**Materials provided**
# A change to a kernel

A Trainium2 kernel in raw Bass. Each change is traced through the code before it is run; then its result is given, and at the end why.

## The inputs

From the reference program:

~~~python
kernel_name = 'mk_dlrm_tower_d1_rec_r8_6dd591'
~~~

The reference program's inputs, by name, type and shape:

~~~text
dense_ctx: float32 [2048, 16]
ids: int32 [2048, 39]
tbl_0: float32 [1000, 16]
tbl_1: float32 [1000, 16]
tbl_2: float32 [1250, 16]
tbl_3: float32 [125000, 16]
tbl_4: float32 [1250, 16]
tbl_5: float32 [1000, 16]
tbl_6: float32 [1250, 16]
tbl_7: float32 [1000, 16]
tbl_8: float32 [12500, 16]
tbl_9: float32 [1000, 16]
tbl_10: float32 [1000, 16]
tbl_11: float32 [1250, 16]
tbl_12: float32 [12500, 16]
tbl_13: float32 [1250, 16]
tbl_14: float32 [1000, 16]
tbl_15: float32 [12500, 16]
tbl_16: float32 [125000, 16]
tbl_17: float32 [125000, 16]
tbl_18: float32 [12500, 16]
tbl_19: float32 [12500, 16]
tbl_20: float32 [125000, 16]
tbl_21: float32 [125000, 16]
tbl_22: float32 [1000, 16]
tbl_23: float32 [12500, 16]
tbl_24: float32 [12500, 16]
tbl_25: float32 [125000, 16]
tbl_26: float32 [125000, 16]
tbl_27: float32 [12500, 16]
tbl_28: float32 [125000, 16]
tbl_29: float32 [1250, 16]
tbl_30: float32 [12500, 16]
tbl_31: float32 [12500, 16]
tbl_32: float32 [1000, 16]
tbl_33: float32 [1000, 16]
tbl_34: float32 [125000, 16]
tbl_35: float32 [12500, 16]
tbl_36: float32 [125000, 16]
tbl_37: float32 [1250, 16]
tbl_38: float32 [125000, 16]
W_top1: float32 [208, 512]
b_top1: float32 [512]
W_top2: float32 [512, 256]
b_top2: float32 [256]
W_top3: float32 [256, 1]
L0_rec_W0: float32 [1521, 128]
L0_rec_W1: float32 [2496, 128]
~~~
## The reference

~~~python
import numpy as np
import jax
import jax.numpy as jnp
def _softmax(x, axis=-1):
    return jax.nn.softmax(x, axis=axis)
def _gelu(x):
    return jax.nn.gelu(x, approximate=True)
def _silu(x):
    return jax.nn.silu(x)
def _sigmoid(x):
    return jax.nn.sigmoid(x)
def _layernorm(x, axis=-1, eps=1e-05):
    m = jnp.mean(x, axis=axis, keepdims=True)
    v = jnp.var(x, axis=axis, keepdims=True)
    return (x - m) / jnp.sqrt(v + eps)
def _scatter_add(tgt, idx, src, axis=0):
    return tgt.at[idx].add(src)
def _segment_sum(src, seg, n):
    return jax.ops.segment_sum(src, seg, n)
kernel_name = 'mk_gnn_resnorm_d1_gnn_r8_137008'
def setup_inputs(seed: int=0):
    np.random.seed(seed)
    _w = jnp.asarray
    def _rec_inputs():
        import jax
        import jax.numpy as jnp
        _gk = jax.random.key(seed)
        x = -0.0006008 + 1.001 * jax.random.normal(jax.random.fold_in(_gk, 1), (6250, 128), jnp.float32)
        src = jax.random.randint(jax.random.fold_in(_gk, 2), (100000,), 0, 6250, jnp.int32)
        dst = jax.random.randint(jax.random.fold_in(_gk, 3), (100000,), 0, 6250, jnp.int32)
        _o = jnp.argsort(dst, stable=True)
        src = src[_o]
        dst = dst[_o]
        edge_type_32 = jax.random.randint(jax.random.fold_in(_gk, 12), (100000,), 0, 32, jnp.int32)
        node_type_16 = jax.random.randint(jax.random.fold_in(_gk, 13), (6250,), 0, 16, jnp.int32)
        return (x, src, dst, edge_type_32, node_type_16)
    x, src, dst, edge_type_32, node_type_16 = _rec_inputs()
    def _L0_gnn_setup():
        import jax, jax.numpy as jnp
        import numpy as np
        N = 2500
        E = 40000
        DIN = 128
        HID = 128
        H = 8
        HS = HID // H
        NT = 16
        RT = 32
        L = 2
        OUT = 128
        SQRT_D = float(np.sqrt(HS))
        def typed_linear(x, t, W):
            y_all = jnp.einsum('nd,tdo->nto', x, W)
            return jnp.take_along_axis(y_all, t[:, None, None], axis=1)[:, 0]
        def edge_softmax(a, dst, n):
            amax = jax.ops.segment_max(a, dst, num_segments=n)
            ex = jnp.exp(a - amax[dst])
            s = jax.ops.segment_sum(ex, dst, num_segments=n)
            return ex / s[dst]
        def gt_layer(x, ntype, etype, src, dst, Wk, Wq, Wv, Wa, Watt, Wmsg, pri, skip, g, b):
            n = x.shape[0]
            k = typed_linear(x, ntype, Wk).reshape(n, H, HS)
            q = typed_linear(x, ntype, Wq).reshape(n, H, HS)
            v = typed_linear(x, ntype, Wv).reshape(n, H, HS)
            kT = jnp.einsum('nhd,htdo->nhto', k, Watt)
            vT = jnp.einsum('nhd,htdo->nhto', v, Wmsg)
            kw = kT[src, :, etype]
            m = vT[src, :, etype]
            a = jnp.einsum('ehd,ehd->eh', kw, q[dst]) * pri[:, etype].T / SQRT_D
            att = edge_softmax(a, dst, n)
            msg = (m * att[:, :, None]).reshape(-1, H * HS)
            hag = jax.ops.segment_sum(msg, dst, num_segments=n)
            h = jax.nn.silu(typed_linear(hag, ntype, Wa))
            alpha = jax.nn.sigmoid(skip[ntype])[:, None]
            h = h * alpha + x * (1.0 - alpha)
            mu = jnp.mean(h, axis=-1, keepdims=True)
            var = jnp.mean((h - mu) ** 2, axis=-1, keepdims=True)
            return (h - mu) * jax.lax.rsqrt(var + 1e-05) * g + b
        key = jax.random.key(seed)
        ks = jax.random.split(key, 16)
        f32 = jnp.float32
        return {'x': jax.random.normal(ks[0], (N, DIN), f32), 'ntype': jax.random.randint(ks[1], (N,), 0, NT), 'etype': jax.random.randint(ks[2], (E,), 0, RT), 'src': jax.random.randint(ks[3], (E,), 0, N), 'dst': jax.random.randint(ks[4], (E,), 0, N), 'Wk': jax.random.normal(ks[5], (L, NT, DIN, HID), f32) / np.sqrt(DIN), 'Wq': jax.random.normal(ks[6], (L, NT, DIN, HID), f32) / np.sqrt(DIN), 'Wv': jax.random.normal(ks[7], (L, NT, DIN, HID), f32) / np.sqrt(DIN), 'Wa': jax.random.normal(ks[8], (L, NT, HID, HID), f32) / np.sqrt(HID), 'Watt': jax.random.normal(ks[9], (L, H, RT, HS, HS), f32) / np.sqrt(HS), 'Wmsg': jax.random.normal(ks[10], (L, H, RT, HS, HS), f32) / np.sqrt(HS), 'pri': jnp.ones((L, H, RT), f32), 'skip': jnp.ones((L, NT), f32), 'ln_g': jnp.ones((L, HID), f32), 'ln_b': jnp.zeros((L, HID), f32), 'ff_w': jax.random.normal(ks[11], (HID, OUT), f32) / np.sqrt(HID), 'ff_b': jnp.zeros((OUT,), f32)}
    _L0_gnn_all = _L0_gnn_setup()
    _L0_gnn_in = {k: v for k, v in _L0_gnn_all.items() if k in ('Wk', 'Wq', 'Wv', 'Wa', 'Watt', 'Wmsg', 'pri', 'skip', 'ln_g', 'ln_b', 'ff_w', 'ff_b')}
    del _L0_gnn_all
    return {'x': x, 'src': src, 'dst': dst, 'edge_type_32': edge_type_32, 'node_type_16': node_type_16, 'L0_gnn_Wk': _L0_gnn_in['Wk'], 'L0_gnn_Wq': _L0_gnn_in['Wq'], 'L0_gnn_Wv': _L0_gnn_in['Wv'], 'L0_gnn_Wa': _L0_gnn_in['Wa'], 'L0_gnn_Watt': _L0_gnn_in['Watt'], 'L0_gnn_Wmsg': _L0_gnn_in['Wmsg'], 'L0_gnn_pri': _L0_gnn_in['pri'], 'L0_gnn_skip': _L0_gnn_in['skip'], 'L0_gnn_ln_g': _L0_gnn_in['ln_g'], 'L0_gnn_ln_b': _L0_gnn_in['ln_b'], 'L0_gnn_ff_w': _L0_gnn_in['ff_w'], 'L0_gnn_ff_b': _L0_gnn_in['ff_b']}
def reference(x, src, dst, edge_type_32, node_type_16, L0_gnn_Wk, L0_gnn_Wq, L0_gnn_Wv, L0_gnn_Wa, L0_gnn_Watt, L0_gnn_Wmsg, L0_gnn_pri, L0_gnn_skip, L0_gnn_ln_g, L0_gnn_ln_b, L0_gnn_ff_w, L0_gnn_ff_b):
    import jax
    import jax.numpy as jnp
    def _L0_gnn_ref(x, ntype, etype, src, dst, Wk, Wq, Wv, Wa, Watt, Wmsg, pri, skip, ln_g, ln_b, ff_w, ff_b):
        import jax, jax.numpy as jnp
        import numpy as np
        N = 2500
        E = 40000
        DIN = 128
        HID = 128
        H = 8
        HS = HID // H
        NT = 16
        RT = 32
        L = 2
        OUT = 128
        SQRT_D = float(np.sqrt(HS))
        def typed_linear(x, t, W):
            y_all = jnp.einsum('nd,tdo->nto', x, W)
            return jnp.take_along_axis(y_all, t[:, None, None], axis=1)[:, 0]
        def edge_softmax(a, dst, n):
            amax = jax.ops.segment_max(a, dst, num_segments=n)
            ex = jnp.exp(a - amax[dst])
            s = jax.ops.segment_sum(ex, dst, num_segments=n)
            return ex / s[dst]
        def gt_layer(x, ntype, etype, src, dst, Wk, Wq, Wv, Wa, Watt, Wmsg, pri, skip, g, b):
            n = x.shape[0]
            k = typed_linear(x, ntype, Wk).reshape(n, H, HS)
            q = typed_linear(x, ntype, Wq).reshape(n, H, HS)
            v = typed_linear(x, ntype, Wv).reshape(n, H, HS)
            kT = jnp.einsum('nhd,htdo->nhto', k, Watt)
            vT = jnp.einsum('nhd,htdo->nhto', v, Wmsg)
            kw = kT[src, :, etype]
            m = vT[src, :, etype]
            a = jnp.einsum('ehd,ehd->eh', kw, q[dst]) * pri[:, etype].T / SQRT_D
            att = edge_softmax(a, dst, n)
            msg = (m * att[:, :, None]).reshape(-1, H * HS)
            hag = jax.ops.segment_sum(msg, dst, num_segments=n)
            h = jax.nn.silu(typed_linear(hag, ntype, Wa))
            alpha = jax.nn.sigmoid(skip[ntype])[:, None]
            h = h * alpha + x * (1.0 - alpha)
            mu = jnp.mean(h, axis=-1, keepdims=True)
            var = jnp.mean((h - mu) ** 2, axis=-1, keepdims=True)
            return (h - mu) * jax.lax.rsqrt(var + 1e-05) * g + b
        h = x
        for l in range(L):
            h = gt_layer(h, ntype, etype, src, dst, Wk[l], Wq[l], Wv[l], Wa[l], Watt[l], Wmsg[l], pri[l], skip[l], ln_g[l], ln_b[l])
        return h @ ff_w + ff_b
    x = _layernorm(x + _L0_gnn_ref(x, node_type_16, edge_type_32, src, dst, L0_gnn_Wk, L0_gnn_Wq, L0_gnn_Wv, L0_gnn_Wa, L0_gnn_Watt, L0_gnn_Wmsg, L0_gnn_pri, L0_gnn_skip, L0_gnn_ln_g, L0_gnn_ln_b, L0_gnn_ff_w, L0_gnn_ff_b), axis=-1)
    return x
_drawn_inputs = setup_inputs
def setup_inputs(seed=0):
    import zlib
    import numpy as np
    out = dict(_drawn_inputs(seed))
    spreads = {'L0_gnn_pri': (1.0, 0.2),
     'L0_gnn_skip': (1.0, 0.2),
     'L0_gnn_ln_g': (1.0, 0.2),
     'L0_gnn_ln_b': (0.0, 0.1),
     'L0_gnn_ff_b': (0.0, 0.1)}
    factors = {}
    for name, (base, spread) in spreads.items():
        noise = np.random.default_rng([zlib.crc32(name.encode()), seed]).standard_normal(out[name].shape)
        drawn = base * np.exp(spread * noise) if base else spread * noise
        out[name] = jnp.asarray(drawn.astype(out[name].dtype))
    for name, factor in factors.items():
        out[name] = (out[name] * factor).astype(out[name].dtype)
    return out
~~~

**Problem**
Check each line of the records for the string "zlib" and state how many lines contain it. Give only the number.

**Problem solution**
2